1. Wearing all black head-to-toe

2. Changing your distance on Tinder and then realizing you don’t wanna go all the way to Brooklyn for a hookup

3. Crying in public. Specifically crying on the subway at 2 a.m.

4. Sh*tting on New Jersey

5. Seasonal Affective Disorder

6. The New Yorker subscription tote bags

7. Under-eye bags

8. Vodka sodas

9. Running into your ex at Pret A Manger

10. Complaining about Mercury retrograde

11. “I’m the Carrie”

12. Tide to Go pens

13. Whispering “It smells like p*e” when you get on the subway

14. French bulldogs

15. Lexapro

16. Ordering trentas at Starbucks

17. Flirting with your super to get him to fix your toilet

18. Depression. Anxiety

19. Seeing Alec Baldwin outside of NYU

20. Flagels

21. Quoting podcasts semi-out of context

22. Wearing Yankees merch even though you don’t care about sports

23. Complaining about the L train

24. P*eing yourself at TAO nightclub

25. Taking an improv class with Upright Citizens Brigade

26. Street art that says “Fulfill your destiny”

mira_windisch / Via instagram.com

27. Judging people who wade into the fountain in Washington Square Park

28. Mini bottles of hand sanitizer from CVS

29. Telling everyone you’d never want to live in the suburbs

30. Hating children

31. Coffee sh*ts

32. Avoiding midtown

33. Being poor

34. Cutting out dairy

35. Feeling kind of sad for broken umbrellas left on the sidewalk

36. Making fun of LA for driving Priuses and other stuff

37. Accidentally dropping one AirPod onto the subway tracks

38. “I went to Gallatin”

39. Instagramming pics of yourself holding a coffee in Central Park or something

40. Fake leather jackets

41. Candles that smell like nature

42. Getting excited when you see a rare, mostly-white pigeon

43. Rollerblading across the Brooklyn Bridge (going towards Brooklyn, obvi)
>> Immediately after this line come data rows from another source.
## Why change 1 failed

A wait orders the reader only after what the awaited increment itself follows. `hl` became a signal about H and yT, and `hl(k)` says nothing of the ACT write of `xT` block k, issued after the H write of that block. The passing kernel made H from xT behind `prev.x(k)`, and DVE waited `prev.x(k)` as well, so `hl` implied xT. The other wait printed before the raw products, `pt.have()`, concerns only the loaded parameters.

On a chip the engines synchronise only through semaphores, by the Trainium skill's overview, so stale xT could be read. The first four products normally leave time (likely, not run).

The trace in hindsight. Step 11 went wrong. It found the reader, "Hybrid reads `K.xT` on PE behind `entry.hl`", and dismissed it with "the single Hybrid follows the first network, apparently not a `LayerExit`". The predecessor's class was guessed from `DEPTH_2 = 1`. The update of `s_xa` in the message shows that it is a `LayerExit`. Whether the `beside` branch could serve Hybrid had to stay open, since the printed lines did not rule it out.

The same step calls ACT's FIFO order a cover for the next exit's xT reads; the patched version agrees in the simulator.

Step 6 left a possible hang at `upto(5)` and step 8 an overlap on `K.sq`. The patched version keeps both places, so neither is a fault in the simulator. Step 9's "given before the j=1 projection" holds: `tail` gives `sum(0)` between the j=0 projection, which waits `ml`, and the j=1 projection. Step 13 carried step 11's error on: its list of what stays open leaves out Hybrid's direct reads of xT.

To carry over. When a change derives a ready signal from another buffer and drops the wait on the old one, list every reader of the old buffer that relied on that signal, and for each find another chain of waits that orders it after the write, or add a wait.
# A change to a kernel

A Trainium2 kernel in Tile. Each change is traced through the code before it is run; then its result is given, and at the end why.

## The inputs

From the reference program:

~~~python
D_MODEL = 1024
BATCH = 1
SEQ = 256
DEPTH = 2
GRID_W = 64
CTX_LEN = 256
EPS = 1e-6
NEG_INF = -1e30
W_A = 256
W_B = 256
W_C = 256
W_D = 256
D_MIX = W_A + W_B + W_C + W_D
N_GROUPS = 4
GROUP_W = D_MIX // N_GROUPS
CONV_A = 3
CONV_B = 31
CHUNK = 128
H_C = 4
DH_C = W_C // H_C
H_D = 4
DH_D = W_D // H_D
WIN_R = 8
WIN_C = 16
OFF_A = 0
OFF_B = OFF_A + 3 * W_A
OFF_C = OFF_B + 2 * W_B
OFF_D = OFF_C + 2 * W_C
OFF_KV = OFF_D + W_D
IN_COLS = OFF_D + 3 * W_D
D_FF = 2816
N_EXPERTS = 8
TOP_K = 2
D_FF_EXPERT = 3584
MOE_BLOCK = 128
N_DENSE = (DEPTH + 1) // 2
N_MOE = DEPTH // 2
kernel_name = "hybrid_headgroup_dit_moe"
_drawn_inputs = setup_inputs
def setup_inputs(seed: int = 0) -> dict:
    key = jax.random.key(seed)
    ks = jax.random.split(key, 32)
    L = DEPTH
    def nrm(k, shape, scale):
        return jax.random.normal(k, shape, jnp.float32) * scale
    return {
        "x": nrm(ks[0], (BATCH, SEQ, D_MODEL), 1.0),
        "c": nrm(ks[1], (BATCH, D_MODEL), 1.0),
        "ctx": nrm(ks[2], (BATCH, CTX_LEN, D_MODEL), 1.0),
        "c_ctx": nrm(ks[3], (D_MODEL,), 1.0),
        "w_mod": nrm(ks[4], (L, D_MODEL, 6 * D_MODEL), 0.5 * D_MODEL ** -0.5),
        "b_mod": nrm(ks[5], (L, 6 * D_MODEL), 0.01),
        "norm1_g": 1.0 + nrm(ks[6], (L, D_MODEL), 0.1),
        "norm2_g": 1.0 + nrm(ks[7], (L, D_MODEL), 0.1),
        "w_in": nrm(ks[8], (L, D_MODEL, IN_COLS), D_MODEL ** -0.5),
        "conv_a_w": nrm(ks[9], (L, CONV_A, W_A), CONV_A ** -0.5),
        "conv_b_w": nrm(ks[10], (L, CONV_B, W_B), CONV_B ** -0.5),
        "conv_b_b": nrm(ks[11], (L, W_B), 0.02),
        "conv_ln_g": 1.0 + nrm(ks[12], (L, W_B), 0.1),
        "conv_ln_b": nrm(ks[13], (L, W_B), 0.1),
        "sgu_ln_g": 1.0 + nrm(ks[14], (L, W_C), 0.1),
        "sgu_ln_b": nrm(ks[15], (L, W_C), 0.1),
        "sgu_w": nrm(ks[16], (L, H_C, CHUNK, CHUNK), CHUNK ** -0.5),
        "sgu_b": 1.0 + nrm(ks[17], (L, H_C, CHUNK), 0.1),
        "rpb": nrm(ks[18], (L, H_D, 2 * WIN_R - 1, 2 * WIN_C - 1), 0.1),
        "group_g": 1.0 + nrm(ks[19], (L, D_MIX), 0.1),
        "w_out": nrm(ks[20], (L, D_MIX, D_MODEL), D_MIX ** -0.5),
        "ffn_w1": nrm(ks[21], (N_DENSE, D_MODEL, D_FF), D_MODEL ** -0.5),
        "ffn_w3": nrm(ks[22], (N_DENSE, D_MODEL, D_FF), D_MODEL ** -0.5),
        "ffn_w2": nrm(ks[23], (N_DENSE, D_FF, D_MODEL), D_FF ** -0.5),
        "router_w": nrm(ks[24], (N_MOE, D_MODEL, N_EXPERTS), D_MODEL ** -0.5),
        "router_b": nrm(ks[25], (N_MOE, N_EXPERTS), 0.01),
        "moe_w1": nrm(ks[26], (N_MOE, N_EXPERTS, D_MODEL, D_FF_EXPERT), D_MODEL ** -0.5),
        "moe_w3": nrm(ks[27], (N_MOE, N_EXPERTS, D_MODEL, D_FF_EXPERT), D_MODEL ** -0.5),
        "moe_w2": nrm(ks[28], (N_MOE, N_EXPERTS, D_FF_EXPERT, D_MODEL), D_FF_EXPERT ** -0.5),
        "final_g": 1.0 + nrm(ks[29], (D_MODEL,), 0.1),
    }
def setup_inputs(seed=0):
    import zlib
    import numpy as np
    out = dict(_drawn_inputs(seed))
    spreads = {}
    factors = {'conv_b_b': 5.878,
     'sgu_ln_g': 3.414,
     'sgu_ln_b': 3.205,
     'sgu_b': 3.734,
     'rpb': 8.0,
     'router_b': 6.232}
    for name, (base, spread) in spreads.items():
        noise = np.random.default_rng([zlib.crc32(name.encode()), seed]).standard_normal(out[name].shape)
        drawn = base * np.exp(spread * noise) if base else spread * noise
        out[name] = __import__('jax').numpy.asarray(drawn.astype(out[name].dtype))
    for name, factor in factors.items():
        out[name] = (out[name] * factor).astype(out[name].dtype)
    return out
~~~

44. Having a panic attack in the household aisle at Duane Reade

kadenceneill / Via instagram.com

45. Ordering wine on Postmates. And ordering Insomnia Cookies 30 minutes later

46. Strong calves

47. Strong immune systems

48. Weak intellectual arguments

49. Ending a relationship solely because they live above 143rd Street

50. Dogs in booties

51. Throwing up on the Ikea ferry

52. Missing your subway stop after Sunday brunch

53. Going to The Strand and only buying a pair of socks with pugs on them

54. Bushwick bangs

55. Getting Artichoke Pizza after going out even though you said you were cutting out dairy

56. Praying your Uber driver doesn’t talk to you

57. Making up a life story for every rat you see on the subway tracks

58. Drinking water

59. Specifically out of a knock-off Swell

60. And lastly, how blue Alec Baldwin’s eyes are in person.